Referring now to FIG. 9, a block diagram 900 illustrates an embodiment of the storage of data by the data storage device 100. In the illustrative embodiment, the data storage controller 102 obtains a data block 901 to be stored to the memory 116. For example, in some embodiments, the data storage controller 102 may read the data block 901 from buffer 112. The data block 901 includes a plurality of data sub-blocks. In the illustrative embodiment, the data block 901 includes 64 data sub-blocks. Illustratively, a first data sub-block 902, a second data sub-block 904, and a 64th data sub-block 906 are shown. Each data sub-block in the data block 901 contains 64 bytes of data. In other embodiments, the number of sub-blocks in a data block and the number of bytes of data in a sub-block may differ. The memory 116 includes a plurality of data pointer tables 214, including a first data pointer table 908, a second data pointer table 916, a third data pointer table 918, and an Nth data pointer table 920. Each pointer table is associated with a respective data block. Furthermore, each data pointer table, for example data pointer table 908, includes a plurality of entries at which respective pointers are stored. For example, block diagram 900 shows a first pointer 910 that is associated with sub-block 902, a second pointer 912 that is associated with sub-block 904, and a 64th pointer 914 associated with sub-block 906. It should be understood that the data pointer table 908 also includes pointers for the third through the sixty-third data sub-blocks. Moreover, in the illustrative embodiment, the entries containing the pointers are stored sequentially, such that the pointer 910 associated with the first data sub-block 902 is located in the first entry in the data pointer table 908, the pointer 912 associated with the second data sub-block 904 is located in the second entry in the data pointer table, and so on.

Each pointer in the data pointer table 908 points to one of the physical addresses, for example one of physical addresses 922, 924, 926, 928, 930, 932, 934, 936, 938, 940, 942, and 944, in the data table 218 where the data sub-blocks are stored. In at least some embodiments, while the pointers in a particular data table are stored in sequence, the data sub-blocks in the data table 218 are not necessarily stored in sequence. The physical addresses at which the data sub-blocks are stored have reference counts 220 associated therewith, as described above. While the reference counts 220 are shown adjacent to the data of each sub-block in FIG. 9, it should be understood that in at least some embodiments, the reference counts 220 are stored in a separate area in the memory 116. Further, while the data pointer table 908 is shown with pointers pointing into the data in the data table 218, it should be understood that in at least some embodiments, data pointer tables 916, 918, and 920 may also include pointers that point to data sub-blocks in the data table 218.
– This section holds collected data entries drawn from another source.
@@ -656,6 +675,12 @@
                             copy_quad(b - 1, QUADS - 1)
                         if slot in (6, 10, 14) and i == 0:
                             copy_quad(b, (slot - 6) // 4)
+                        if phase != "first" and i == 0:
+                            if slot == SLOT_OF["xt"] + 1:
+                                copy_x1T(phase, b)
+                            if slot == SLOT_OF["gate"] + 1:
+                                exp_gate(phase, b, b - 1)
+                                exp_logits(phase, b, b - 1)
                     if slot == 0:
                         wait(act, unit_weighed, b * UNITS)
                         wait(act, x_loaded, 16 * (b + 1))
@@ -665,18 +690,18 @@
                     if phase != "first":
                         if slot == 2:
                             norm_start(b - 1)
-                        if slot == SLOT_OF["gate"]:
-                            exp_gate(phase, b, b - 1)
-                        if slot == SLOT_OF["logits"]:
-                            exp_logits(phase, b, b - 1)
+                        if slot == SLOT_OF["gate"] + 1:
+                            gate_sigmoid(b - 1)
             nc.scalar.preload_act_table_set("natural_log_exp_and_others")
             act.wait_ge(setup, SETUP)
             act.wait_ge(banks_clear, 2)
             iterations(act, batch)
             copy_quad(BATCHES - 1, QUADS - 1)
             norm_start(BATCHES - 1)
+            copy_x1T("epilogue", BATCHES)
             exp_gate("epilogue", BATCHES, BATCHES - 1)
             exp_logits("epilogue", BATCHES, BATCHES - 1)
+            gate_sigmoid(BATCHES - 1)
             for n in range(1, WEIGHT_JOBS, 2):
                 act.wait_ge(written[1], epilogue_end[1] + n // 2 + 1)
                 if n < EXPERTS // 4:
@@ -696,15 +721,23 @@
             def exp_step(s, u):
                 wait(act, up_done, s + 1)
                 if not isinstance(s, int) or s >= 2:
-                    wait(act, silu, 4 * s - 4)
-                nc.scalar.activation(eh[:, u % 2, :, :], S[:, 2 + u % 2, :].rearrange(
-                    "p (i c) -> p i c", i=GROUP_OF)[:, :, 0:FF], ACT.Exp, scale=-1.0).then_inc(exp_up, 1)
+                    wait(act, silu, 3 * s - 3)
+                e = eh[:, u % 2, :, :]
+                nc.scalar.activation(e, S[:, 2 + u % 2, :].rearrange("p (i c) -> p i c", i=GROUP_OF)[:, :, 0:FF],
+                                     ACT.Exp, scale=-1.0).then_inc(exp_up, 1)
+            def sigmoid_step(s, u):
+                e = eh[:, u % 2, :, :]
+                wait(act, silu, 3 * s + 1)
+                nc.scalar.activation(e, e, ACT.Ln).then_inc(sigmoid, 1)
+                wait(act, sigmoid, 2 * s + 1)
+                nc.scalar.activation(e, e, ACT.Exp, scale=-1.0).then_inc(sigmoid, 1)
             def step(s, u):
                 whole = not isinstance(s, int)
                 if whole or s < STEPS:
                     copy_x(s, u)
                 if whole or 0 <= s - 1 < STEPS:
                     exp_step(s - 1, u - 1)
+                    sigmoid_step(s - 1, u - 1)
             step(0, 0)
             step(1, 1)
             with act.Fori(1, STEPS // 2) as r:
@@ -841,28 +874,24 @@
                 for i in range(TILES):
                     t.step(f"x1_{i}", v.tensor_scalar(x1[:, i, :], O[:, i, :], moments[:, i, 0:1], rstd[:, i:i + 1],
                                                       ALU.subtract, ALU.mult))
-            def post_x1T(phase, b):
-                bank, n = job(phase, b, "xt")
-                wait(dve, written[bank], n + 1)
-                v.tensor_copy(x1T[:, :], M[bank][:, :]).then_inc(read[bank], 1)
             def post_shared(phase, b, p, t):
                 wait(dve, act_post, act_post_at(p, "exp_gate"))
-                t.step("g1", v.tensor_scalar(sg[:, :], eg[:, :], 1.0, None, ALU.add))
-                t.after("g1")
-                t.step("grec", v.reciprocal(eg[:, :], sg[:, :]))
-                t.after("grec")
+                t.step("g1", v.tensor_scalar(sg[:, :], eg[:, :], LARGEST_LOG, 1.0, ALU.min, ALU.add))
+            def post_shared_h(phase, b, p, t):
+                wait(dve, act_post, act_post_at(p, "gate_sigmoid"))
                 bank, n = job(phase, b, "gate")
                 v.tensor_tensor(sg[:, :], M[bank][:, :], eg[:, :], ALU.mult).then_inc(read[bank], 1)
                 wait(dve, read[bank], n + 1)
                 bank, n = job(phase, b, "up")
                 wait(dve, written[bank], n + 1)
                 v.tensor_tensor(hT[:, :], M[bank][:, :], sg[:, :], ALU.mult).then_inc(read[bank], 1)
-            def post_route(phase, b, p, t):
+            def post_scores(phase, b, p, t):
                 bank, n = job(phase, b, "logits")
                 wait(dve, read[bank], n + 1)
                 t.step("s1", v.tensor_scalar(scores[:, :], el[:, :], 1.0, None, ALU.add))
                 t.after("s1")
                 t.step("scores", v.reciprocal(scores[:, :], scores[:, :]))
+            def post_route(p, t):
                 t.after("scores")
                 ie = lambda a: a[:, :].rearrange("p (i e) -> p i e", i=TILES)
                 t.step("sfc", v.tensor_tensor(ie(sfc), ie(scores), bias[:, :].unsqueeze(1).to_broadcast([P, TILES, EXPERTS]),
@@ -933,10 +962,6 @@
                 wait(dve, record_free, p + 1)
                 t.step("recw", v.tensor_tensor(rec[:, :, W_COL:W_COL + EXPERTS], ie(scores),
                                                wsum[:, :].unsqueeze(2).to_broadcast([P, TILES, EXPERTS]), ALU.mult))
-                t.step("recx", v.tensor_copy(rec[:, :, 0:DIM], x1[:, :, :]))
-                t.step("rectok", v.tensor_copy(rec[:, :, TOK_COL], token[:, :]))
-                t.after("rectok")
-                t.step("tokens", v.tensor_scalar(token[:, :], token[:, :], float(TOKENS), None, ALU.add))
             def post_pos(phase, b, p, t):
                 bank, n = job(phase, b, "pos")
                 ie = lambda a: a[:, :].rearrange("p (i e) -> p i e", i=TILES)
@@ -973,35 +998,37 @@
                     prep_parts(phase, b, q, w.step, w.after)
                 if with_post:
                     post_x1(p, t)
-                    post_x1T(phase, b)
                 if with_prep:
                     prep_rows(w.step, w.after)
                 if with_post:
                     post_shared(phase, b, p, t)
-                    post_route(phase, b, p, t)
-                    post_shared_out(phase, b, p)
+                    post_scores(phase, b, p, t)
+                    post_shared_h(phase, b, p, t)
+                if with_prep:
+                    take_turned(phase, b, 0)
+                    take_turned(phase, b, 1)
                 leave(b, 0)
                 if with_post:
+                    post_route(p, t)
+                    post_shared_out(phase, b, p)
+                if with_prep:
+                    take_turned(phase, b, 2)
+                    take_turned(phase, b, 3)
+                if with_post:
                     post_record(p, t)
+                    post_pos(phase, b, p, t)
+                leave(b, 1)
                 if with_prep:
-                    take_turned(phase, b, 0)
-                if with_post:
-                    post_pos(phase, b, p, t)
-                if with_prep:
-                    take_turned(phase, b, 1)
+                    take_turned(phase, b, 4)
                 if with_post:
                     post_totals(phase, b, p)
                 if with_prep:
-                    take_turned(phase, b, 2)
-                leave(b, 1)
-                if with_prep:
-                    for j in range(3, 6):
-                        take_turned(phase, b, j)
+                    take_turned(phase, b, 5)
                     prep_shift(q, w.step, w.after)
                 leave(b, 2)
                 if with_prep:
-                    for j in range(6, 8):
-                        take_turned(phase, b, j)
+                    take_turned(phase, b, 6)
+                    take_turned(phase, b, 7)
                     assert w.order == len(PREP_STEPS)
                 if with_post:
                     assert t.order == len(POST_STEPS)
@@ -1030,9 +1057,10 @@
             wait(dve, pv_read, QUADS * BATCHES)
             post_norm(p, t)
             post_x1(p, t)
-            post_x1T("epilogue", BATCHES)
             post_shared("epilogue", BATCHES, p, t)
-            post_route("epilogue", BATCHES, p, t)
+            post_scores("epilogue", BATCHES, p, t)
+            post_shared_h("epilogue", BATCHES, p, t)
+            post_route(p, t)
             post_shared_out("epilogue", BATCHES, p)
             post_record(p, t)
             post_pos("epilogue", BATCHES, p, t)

Referring now to FIG. 10, a block diagram 1000 illustrates an embodiment of the reconstruction of data by the data storage device 100. As discussed above, in order to read a data block (e.g., data block 901), the data storage controller 102 accesses the data pointer table 908 associated with the data block to be read (e.g., data block 901). For example, the data storage controller 102 may receive a read instruction (e.g., read instruction 816) that includes address 820. The data storage controller 102 accesses the data pointer table 908 which is located in memory 116 at the address 820. Next, data storage controller 102 sequentially reads each pointer (e.g., first pointer 910, second pointer 912, through 64th pointer 914), reads the data sub-block at each corresponding physical address in the data table 218, and reassembles the data block (e.g., data block 901), for example by concatenating the data sub-blocks as they are read. In some embodiments, the data storage controller 102 stores the reassembled data block 901 in buffer 112 to be provided to the host 222 in response to the read instruction.
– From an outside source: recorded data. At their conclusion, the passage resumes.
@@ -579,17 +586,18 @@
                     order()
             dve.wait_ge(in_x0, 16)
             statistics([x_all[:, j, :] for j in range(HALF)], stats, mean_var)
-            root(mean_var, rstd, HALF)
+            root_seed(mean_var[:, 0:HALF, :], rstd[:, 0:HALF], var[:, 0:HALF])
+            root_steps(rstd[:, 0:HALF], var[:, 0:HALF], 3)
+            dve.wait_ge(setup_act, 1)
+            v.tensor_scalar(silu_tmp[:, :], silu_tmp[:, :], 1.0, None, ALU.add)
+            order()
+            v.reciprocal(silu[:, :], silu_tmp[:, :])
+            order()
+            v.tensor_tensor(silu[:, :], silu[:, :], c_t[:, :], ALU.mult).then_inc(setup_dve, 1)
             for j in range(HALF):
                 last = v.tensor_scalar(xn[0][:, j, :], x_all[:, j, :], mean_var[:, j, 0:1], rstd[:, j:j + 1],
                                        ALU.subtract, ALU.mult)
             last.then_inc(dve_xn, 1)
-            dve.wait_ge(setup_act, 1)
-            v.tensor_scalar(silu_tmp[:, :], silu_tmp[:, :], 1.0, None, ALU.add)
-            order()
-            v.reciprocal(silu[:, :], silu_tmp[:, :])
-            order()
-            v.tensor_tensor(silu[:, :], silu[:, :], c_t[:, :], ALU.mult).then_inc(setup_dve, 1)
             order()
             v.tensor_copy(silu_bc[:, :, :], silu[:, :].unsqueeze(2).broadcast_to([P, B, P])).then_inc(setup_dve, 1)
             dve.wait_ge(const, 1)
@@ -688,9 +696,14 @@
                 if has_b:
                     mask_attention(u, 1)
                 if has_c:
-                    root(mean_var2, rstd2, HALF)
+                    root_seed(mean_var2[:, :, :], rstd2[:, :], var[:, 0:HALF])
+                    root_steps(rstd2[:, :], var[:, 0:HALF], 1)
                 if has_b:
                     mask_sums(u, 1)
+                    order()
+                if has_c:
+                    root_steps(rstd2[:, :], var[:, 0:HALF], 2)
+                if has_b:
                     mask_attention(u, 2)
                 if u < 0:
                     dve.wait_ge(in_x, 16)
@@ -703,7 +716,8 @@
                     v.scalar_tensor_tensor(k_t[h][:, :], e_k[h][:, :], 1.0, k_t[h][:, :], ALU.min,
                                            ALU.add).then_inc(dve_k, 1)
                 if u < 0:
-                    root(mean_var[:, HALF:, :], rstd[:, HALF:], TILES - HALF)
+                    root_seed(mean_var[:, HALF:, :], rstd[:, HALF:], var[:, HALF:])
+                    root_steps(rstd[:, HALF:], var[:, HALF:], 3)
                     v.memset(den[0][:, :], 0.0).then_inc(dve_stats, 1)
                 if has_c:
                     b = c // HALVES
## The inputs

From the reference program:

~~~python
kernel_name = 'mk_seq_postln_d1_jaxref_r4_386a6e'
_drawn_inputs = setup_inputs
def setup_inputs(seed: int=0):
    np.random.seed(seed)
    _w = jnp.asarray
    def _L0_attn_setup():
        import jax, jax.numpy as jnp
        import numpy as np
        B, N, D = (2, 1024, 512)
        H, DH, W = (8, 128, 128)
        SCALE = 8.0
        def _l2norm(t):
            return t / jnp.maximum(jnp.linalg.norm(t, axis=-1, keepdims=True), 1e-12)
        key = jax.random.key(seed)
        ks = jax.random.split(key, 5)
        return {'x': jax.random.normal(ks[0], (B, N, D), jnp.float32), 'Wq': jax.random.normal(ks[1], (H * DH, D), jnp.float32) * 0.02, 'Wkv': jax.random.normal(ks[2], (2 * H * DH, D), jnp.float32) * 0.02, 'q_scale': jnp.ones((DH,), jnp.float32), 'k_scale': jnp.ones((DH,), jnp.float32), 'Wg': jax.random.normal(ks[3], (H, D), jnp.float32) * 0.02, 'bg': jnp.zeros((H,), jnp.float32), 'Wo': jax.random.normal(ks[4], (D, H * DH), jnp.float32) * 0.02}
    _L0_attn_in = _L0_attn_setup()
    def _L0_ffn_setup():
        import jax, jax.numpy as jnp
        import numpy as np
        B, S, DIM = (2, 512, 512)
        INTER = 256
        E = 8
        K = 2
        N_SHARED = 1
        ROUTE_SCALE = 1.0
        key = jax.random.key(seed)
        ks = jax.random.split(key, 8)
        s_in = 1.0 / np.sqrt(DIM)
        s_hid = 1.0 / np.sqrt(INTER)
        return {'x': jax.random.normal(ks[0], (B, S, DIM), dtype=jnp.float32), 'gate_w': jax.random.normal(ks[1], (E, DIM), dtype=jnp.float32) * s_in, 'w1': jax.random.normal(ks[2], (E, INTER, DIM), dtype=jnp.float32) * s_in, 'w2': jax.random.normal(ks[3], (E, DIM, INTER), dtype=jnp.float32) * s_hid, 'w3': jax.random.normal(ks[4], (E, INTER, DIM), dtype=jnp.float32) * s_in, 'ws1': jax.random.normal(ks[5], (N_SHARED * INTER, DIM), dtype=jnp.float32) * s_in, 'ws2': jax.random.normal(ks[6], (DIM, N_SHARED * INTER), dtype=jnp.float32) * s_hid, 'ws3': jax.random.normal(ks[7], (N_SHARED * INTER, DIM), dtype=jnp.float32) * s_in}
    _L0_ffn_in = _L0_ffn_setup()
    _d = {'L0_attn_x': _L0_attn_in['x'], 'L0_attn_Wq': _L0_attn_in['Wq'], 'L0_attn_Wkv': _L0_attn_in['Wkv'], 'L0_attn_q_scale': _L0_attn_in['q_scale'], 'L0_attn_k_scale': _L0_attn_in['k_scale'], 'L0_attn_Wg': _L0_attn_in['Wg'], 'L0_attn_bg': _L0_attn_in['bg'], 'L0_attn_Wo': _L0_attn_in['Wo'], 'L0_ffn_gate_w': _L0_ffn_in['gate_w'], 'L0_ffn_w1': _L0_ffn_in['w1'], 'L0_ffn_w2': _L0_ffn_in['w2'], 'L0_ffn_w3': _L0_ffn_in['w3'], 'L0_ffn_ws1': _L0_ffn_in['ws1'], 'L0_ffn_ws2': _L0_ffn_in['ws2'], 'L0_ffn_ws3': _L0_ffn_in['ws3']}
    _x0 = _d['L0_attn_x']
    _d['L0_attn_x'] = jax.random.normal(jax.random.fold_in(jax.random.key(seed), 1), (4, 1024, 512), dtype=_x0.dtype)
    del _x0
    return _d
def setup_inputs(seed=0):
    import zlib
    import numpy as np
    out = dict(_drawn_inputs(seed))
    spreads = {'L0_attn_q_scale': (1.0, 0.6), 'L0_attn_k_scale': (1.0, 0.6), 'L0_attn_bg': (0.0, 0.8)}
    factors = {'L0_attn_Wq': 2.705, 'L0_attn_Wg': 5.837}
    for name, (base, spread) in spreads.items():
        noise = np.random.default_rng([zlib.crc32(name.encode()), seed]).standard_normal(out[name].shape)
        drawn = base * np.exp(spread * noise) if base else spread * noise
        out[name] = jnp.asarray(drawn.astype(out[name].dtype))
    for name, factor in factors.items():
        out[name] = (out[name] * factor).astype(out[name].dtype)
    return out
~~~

Referring now to FIG. 11, in some embodiments, the data storage device 100 may be incorporated in, or form a portion of, a computing device 1100. The computing device 1100 may be embodied as any type of computing device in which the data storage device 100 may be used. For example, the computing device 1100 may be embodied as a smart phone, a tablet computer, a notebook, a laptop computer, a netbook, an Ultrabook™, a wearable computing device, a pair of smart glasses, a head-mounted computing device, a cellular phone, a desktop computer, a smart device, a personal digital assistant, a mobile Internet device, a server, a data storage device, and/or any other computing/communication device. As shown in FIG. 11, the illustrative computing device 1100 includes a processor 1110, an input/output (“I/O”) subsystem 1112, and a main memory 1114. Of course, the computing device 1100 may include other or additional components, such as those commonly found in a typical computing device (e.g., various input/output devices and/or other components), in other embodiments. Additionally, in some embodiments, one or more of the illustrative components may be incorporated in, or otherwise form a portion of, another component. For example, the memory 1114, or portions thereof, may be incorporated in the processor 1110 in some embodiments.
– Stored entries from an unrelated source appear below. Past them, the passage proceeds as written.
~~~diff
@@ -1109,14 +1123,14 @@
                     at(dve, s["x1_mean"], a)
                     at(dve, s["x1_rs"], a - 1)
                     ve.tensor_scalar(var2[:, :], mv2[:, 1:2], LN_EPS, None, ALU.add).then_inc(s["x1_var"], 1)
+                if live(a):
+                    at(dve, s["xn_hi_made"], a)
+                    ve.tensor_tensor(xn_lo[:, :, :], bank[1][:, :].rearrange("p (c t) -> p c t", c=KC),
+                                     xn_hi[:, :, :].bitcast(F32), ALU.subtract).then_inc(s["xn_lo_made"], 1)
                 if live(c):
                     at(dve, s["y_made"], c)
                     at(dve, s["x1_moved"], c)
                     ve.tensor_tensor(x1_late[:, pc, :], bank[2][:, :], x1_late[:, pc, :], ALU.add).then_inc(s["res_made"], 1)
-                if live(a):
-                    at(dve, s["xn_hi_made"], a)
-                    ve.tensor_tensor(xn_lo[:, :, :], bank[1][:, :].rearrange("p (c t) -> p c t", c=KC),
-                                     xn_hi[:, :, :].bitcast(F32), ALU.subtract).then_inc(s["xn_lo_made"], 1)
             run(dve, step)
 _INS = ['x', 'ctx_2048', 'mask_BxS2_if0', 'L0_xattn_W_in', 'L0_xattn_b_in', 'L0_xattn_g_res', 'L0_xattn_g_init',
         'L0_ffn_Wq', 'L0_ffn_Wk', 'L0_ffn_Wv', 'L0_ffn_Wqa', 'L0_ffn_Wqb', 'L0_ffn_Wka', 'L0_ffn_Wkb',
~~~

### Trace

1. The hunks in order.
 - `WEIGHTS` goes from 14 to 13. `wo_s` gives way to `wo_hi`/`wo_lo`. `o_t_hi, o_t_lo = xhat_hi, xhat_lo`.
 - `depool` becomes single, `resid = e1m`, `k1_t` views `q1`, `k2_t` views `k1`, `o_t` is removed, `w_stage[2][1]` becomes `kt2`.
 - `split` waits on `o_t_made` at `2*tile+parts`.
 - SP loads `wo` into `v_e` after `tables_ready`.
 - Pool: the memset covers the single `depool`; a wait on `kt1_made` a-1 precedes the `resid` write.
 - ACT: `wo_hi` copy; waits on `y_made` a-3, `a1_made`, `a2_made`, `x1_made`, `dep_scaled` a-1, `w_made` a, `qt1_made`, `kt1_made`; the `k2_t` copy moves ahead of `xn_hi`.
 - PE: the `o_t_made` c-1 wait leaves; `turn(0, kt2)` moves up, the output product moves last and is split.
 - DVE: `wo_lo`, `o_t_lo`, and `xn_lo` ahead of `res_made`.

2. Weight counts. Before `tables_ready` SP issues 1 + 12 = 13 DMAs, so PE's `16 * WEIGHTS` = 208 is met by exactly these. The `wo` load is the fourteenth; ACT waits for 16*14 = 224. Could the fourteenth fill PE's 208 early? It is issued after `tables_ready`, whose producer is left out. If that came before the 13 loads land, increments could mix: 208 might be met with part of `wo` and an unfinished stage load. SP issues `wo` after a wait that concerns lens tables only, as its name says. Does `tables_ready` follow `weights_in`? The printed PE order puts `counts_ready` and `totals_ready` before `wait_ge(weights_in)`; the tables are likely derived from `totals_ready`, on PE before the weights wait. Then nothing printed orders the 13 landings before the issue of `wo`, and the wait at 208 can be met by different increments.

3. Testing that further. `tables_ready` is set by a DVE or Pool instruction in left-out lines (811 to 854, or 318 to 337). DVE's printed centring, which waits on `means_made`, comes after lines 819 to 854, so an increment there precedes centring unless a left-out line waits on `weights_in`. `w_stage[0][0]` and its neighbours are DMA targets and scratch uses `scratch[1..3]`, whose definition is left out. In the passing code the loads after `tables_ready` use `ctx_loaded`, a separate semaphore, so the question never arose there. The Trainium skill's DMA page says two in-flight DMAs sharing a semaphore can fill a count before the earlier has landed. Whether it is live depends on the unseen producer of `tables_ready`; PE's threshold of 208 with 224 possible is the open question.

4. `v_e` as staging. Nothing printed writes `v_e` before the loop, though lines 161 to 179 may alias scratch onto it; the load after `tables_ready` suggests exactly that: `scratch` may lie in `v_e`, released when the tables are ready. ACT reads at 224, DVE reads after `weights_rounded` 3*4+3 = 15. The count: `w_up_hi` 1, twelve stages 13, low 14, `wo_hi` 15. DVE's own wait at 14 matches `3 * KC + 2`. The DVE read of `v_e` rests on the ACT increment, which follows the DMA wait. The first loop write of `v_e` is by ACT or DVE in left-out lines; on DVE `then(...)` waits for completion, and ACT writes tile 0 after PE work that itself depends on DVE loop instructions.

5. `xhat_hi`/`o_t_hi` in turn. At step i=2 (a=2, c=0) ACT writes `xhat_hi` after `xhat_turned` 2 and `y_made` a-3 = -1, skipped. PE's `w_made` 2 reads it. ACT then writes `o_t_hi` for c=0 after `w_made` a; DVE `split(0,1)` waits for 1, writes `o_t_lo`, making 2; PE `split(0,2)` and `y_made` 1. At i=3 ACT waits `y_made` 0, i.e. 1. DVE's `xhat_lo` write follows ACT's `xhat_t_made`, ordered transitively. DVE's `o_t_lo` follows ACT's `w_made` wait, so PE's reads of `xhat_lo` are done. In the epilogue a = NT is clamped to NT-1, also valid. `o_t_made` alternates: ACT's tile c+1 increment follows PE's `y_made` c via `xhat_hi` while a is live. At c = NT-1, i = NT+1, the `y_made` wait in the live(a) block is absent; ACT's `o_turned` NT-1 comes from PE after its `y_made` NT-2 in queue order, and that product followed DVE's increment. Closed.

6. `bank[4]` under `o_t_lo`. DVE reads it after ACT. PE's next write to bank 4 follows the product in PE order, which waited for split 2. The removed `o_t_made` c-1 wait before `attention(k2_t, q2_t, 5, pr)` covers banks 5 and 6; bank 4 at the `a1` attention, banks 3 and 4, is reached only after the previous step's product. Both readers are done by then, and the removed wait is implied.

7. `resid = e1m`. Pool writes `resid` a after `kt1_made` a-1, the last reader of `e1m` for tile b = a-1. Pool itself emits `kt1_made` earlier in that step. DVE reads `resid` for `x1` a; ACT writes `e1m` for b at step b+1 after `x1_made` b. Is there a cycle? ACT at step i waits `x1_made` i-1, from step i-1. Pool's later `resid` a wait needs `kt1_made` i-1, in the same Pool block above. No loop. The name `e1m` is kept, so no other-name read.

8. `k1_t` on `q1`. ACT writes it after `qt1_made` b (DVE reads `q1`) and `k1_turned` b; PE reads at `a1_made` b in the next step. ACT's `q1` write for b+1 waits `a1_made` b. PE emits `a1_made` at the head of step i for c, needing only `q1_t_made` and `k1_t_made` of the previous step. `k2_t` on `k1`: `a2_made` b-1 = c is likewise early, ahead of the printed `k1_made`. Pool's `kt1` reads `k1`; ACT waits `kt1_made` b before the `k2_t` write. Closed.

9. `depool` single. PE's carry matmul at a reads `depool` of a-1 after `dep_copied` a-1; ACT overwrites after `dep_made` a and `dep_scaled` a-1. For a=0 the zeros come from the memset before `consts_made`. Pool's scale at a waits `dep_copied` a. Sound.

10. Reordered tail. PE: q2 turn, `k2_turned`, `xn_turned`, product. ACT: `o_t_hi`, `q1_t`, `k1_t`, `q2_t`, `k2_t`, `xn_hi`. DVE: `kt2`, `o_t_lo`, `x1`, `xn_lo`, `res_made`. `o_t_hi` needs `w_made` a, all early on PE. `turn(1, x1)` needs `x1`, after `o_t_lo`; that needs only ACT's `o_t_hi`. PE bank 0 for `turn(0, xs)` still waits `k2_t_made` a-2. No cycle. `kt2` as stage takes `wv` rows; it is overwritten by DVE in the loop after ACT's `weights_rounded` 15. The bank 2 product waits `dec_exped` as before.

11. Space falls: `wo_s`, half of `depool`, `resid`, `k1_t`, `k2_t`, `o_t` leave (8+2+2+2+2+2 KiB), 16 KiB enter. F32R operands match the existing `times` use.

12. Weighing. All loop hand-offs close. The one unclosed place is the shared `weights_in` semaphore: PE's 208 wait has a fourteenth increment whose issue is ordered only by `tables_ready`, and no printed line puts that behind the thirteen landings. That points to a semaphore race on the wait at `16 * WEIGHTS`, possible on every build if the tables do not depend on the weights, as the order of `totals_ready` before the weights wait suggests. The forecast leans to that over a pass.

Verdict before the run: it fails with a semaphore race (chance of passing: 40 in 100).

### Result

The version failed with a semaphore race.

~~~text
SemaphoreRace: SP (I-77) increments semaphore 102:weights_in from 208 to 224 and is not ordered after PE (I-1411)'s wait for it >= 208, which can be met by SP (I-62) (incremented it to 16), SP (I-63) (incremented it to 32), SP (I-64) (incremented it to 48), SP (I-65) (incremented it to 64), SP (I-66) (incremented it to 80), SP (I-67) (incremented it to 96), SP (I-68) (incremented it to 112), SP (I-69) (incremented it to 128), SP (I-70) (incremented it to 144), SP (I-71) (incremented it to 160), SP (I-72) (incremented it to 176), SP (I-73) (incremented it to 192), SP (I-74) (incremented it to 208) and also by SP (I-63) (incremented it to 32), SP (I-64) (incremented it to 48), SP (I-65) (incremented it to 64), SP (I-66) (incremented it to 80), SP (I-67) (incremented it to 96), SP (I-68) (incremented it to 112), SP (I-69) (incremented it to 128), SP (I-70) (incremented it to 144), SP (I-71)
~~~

The processor 1110 may be embodied as any type of processor capable of performing the functions described herein. For example, the processor 1110 may be embodied as a single or multi-core processor(s), digital signal processor, microcontroller, or other processor or processing/controlling circuit. Similarly, the memory 1114 may be embodied as any type of volatile or non-volatile memory or data storage capable of performing the functions described herein. In operation, the memory 1114 may store various data and software used during operation of the computing device 1100 such as operating systems, applications, programs, libraries, and drivers. The memory 1114 is communicatively coupled to the processor 1110 via the I/O subsystem 1112, which may be embodied as circuitry and/or components to facilitate input/output operations with the processor 1110, the memory 1114, and other components of the computing device 1100. For example, the I/O subsystem 1112 may be embodied as, or otherwise include, memory controller hubs, input/output control hubs, firmware devices, communication links (i.e., point-to-point links, bus links, wires, cables, light guides, printed circuit board traces, etc.) and/or other components and subsystems to facilitate the input/output operations.

As shown in FIG. 11, the data storage device 100 may be incorporated in, or form a portion of, one or more other components of the computing device 1100. For example, the data storage device 100 may be embodied as, or otherwise be included in, the main memory 1114. Additionally or alternatively, the data storage device 100 may be embodied as, or otherwise included in, a solid state drive 1120 of the computing device 1100. Further, in some embodiments, the data storage device 100 may be embodied as, or otherwise included in, a hard disk drive 1130 of the computing device 1100. Of course, in other embodiments, the data storage device 100 may be included in or form a portion of other components of the computing device 1100.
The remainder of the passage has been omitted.